Türkiye, sorunları ağır bir ülke

AKP de dördüncü yılına girdiği bu iktidar yolculuğunda yavaş yavaş yorgunluk emareleri veriyor. İktidara yönelik eleştiri dozajı yükseliyor, sesler çoğalıyor. Daha da önemlisi 3 Kasım 2002 seçimlerinde belli bir siyaset kuşağının tasfiyesinde temel önemde rol oynayan konularda da AKP’ye yönelik iddia ve isnatlar artıyor. İktidar partileri bu türden eleştirileri elbette kabul etmezler. Ancak bunlara mukabele için inşa edilen “çekememezlik, çıkarları bozulanların itirazı, muhalif çevrelerin yalan ve entrikaları” türünden kamuoyunu etkilemeye ve iktidar partisiyle seçmenlerinin bağlarını sürdürmeye niyetli tezler, parti içinde de kayıtsız şartsız hakikatler düzeyine yükselebiliyor. Bu durumun, en başta iktidar elitlerinin -baş döndürücü- nema dağıtma gücünden kaynaklanan birçok nedeni var.
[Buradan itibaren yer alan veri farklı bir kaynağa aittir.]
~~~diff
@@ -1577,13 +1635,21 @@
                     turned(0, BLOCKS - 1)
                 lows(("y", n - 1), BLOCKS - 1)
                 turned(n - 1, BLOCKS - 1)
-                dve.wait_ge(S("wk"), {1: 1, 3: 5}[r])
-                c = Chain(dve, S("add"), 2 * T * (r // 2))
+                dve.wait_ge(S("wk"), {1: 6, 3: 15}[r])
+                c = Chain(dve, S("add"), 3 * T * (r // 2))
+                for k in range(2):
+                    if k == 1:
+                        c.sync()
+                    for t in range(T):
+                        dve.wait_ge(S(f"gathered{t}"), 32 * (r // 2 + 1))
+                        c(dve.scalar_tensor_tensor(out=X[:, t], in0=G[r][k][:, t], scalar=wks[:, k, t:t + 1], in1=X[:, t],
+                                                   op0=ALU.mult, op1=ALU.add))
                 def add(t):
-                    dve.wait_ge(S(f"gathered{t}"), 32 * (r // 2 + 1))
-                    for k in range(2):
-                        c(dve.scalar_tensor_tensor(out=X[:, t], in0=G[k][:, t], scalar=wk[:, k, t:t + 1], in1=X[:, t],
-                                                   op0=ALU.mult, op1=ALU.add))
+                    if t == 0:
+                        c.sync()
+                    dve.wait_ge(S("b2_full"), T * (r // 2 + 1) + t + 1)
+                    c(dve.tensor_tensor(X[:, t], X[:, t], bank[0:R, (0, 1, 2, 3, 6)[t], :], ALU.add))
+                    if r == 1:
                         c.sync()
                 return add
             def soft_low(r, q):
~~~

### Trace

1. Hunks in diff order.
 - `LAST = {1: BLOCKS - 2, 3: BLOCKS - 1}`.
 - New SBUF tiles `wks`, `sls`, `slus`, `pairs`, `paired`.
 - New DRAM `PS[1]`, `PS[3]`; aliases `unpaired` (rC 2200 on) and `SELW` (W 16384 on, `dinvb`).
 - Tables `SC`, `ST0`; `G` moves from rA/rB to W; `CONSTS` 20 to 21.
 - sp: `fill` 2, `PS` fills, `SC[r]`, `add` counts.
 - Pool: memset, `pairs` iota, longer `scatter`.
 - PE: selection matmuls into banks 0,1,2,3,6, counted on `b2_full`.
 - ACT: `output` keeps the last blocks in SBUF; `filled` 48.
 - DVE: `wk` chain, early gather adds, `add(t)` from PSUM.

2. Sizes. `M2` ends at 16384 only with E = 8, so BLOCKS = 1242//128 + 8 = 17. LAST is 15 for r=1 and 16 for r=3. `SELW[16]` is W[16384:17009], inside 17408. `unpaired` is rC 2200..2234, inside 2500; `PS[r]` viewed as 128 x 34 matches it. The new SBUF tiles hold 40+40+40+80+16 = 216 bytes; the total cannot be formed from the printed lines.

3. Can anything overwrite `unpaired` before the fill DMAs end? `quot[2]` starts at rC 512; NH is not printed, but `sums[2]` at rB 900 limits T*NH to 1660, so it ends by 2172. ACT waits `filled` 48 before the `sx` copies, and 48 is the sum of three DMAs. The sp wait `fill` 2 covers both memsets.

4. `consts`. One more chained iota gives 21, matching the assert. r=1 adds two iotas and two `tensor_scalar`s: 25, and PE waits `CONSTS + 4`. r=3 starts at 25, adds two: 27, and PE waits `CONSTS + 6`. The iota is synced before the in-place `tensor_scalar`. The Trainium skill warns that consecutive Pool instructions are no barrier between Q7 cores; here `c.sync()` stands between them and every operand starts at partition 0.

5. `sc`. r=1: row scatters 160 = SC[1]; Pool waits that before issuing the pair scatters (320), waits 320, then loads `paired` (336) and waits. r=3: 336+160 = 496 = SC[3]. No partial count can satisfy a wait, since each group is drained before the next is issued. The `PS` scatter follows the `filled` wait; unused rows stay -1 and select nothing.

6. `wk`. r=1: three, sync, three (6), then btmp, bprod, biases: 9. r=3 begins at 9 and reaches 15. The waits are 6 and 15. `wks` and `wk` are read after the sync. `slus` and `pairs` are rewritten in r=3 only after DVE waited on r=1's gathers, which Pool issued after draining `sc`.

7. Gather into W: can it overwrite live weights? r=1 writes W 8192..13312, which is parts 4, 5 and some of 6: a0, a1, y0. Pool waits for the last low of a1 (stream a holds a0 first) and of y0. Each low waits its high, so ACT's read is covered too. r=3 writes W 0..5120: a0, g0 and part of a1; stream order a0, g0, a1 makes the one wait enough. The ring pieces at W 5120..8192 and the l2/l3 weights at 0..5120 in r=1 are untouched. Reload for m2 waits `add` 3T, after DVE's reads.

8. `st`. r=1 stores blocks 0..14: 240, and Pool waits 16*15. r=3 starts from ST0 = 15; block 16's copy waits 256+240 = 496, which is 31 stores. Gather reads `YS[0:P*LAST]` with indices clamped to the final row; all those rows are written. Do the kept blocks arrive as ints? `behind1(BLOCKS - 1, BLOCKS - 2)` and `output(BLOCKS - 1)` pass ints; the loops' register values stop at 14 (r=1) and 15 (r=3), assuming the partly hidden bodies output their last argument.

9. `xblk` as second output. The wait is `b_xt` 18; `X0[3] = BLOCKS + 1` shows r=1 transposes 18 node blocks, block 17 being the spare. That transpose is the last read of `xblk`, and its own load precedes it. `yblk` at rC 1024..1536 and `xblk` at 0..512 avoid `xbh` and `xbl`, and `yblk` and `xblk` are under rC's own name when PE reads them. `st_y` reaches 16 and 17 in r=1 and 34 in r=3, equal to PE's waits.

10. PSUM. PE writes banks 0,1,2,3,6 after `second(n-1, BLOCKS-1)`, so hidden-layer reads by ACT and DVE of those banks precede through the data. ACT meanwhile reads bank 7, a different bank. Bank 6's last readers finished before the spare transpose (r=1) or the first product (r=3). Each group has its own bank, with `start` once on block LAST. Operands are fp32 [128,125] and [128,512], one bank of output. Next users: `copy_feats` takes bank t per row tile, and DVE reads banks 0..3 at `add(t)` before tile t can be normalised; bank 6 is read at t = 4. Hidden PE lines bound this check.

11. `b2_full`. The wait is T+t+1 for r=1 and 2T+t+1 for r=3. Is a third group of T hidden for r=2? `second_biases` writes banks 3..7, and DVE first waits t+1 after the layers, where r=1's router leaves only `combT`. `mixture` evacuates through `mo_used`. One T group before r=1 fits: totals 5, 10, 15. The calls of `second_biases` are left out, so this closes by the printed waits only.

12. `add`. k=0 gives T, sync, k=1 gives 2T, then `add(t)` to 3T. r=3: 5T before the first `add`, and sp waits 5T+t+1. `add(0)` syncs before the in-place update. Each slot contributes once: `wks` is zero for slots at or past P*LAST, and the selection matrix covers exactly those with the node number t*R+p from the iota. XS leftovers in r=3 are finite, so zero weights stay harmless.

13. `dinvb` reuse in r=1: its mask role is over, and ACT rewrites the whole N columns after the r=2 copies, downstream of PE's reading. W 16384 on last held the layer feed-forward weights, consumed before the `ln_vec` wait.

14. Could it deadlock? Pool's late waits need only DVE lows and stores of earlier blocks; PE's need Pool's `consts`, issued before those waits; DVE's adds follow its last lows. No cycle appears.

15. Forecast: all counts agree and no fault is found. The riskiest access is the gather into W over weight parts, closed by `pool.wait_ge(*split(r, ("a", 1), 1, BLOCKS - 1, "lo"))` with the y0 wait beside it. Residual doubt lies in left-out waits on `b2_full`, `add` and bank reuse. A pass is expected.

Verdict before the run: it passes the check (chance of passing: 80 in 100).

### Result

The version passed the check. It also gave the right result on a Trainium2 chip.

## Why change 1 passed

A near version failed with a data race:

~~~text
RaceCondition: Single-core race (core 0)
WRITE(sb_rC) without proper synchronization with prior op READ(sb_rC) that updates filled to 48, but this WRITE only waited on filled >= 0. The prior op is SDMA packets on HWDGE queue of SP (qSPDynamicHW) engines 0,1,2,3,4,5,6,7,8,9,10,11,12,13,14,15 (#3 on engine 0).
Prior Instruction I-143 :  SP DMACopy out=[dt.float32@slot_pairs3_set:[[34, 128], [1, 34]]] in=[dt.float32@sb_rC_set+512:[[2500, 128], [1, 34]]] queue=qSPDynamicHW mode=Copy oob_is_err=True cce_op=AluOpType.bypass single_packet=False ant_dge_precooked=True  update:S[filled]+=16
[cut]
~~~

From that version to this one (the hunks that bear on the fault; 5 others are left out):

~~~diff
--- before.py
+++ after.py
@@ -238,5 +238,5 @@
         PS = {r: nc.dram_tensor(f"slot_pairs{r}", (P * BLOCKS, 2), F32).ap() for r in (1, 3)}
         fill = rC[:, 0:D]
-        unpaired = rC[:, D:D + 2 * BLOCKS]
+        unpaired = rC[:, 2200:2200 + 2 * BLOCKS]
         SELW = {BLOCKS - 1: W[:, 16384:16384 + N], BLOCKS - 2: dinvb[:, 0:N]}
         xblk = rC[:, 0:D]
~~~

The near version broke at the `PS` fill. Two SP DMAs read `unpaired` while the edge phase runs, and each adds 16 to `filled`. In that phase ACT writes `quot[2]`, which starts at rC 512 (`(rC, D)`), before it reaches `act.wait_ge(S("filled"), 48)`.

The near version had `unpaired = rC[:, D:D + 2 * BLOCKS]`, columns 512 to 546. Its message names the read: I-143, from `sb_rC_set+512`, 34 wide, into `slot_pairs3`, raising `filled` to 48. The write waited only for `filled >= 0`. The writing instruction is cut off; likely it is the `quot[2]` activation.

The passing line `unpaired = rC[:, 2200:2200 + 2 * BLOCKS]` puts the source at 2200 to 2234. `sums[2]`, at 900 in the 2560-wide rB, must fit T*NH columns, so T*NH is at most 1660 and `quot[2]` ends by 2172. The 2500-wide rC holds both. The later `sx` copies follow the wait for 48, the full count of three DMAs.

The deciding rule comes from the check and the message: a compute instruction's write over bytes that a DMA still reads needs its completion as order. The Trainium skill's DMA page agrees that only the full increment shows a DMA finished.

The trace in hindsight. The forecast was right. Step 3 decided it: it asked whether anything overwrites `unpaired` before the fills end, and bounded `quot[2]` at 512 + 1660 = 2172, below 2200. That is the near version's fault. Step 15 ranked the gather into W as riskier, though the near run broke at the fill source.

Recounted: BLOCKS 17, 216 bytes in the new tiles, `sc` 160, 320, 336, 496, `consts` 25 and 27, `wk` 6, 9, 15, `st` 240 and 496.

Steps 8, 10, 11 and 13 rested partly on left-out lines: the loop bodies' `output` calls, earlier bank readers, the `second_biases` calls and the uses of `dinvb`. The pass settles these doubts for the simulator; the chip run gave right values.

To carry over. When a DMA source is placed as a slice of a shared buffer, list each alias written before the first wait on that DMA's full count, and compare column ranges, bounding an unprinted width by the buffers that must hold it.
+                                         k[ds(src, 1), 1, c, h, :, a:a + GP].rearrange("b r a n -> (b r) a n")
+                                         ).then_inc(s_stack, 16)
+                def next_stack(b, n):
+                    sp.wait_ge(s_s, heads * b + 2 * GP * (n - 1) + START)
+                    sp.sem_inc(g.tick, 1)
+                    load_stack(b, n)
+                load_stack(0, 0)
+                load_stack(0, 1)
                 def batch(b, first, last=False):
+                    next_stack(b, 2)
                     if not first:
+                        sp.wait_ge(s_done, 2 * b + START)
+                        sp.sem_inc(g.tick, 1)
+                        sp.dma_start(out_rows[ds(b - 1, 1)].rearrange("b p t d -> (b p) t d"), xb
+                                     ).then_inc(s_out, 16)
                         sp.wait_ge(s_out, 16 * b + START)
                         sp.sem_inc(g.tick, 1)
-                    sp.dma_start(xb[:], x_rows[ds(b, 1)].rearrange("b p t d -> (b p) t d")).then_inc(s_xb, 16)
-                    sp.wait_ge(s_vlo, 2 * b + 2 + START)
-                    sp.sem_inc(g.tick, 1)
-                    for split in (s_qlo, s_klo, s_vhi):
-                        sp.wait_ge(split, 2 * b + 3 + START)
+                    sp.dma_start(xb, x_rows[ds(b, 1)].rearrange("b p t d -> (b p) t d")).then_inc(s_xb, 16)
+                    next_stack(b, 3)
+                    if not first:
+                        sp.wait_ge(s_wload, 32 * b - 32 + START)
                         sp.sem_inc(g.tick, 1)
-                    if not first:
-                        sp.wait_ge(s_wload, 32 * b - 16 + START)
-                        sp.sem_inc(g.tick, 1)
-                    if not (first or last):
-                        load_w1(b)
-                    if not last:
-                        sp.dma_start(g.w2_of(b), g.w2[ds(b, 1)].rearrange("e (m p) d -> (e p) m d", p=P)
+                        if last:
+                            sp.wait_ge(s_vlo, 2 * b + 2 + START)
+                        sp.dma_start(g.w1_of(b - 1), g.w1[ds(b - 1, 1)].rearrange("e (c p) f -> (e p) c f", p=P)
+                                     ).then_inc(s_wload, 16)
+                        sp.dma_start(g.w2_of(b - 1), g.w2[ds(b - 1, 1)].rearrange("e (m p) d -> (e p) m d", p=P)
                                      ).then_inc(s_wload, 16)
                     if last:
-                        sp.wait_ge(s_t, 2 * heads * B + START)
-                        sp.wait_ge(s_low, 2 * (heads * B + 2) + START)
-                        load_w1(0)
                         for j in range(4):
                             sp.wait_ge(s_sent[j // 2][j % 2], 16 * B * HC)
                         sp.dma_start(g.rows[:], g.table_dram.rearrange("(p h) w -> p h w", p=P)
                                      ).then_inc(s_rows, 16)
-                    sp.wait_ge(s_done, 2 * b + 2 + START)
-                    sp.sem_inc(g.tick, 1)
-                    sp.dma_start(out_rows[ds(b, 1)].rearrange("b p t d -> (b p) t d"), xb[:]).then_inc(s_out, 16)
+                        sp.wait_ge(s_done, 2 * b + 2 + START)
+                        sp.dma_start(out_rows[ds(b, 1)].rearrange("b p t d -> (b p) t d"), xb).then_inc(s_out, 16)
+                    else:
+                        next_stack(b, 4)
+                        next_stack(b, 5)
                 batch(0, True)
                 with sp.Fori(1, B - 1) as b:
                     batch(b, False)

Parti içinde pozisyonlarını korumak ya da daha iyi bir yere gelmek isteyenler, elitlerin icraatlarını tam da onların ideal fantezilerine uygun gelecek şekilde okuyor ve anlatıyorlar. İktidarın büyüleyici harmanisi altında toplananlar, sınırları harmaninin sınırları olan özel bir gerçekliği paylaşarak o ölümcül şüphesiz ve şeksiz hakikatin müritlerine dönüşebiliyorlar. Öte yandan “Acı sözlü dostlar”ın siyasetteki yeri en iyi ihtimalle kenarda kalmak. Bu kadar şanslı olmayanlar ise Truva atı muamelesi görerek uzaklaştırılıyorlar. Belki organizmacı tarih görüşü haklı. Tüm iktidarlar için bu süreçler kendi nedensellikleri ve dinamikleri çerçevesinde böyle işliyor. Ama belli ki AKP içinde logo değişiminin işaret ettiği bir gözden geçirme ve yenilenme arzusu var. Belki bu arzu, renklerin dilinden çok kendi diline ağırlık verir ve “görünürlüğü artırıcı” bir güçlü muhasebenin önünü açar.